Question

In Young’s experiment, monochromatic light through a single slit S is used to illuminate the two slits ${{S}_{1}}$and ${{S}_{2}}$. Interference fringes are obtained on a screen. The fringe width is found to be $w$. Now a thin sheet of mica (thickness $t$ and refractive index $\mu $) is placed near and in front of one of the two slits. Now the fringe width is found to be $w'$, then
(A) $w'={}^{w}/{}_{\mu }$
(B) $w'=w\mu $
(C) $w'=(\mu -1)tw$
(D) $w'=w$

Answer 1

Hint: Young’s experiment is a classical investigation into the nature of light, an investigation that provided the basic element in the development of the wave theory. In this experiment, Young identified the phenomenon called interference. Observing that when light from a single source is split into two beams, and the two beams are then recombined, the combined beam shows a pattern of light and dark fringes, Young concluded that the fringes result from the fact that when the beams recombine their peaks and troughs may not be in phase.

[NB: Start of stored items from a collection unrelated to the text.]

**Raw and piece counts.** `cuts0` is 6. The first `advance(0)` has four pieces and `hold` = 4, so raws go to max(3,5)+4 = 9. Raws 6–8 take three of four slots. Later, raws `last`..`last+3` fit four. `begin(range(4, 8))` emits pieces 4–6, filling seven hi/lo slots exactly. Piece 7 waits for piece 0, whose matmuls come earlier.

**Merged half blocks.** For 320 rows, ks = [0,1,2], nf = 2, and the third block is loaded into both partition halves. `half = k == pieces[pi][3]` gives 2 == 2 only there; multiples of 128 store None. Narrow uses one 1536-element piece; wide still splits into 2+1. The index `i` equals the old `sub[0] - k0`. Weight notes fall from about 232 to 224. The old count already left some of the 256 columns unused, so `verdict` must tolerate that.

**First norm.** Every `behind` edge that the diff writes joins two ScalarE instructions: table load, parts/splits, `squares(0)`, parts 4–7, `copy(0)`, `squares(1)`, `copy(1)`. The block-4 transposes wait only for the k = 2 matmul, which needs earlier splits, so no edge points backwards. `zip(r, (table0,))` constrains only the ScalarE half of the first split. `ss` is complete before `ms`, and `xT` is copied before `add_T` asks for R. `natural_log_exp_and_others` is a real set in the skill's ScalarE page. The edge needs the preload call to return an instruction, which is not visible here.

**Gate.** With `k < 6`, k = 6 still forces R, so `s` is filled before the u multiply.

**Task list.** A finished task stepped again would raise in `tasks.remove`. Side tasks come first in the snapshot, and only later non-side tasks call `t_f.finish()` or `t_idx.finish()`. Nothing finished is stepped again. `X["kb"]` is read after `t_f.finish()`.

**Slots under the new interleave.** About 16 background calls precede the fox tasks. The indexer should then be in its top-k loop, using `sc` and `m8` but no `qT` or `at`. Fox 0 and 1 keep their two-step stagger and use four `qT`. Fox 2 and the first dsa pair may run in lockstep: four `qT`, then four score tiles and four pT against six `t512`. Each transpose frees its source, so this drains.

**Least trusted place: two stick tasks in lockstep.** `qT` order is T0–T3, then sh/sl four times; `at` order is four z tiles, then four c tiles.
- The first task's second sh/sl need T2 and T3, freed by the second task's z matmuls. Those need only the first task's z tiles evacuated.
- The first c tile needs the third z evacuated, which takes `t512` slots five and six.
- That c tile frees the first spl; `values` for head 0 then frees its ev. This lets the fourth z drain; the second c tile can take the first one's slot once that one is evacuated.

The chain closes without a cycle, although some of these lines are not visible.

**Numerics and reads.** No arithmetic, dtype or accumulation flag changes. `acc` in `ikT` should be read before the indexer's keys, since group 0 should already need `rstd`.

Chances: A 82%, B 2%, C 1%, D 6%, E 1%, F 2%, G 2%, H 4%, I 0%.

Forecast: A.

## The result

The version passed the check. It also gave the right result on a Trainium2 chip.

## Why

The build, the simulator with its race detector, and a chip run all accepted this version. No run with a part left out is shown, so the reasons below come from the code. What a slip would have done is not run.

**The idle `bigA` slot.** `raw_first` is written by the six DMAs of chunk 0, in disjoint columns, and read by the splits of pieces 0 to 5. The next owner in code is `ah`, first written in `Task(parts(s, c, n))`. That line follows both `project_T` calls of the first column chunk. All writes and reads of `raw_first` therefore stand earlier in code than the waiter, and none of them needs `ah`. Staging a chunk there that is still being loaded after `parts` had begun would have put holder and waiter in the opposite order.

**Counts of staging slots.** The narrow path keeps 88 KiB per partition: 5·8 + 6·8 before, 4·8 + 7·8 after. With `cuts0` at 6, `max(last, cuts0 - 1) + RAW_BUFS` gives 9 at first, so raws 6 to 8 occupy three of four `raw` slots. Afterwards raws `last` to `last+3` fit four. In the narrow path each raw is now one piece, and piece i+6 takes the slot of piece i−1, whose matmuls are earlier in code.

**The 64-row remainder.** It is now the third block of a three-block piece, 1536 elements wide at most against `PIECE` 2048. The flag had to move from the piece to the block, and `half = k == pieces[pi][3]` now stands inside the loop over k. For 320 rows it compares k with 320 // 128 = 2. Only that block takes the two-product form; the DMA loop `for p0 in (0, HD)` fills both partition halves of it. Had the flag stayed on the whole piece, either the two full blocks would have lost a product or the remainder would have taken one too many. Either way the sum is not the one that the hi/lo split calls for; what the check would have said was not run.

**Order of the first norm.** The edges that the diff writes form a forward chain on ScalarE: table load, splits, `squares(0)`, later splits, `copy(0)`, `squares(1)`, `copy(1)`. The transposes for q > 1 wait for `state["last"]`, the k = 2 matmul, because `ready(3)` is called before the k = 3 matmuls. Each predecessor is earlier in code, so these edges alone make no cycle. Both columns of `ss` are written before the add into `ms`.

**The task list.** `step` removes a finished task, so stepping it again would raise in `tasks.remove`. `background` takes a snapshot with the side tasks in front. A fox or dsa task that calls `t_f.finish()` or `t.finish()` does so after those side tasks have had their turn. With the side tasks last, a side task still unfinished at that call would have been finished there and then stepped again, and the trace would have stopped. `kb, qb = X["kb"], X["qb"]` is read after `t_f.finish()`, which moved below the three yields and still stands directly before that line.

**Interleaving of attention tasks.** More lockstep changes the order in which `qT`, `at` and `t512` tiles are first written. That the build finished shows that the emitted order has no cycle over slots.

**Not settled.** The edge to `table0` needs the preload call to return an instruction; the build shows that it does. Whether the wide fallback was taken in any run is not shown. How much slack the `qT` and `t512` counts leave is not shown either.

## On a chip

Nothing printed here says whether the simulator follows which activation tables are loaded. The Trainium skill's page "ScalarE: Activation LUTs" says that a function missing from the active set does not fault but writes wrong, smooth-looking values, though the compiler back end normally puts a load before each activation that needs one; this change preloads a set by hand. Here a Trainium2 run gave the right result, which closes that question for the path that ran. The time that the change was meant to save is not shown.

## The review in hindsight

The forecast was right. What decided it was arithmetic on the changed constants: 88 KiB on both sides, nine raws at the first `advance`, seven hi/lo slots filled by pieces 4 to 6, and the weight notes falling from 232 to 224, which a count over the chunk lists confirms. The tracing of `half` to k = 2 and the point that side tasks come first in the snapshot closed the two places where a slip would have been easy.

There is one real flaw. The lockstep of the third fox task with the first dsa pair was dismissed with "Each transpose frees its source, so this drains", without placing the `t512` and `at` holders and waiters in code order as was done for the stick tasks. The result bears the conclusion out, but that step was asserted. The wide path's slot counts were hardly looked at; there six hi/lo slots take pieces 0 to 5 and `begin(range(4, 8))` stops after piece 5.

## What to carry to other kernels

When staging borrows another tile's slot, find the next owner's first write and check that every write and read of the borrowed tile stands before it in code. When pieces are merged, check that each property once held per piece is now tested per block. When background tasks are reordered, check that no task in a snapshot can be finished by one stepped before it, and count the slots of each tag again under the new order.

Complete step by step answer:
Given:
 Fringe width $=w$
 Thickness $=t$
 Refractive index $=\mu $
We know that the fringe of width can be defined as:
 $w=\dfrac{D\lambda }{d}\,\,\,\,.....(1)$
The distance between two consecutive bright or dark fringes is called the fringe width.
The distance of fringes when a thin sheet of mica is placed near and in front of one of the two slits is given by:
 ${{y}_{n}}=\dfrac{D}{d}(n\lambda +(\mu -1)t)\,\,\,\,.....(2)$
To calculate the width of fringe, we will use its formula which is given by:
 $w'={{y}_{n+1}}-{{y}_{n}}\,\,\,\,.....(3)$
Using equation (1) and (2), we get:
 $w'=\dfrac{D}{d}((n+1)\lambda +(\mu -1)t)-\dfrac{D}{d}(n\lambda +(\mu -1)t)$
By solving the above equation we get:
 $w'=\dfrac{D\lambda }{d}\,\,\,\,.....(4)$
From equation (1) and (2), we get:
 $w'=w$

Therefore, the fringe width remains the same. Hence option D. is correct.

Note: The interference pattern obtained in the double-slit experiment consists of alternate bright and dark fringes that are parallel to the slits. The fringe formed at the center of the fringe pattern is called the central bright fringe. To solve this kind of question, we should know about interference and young people's experiments.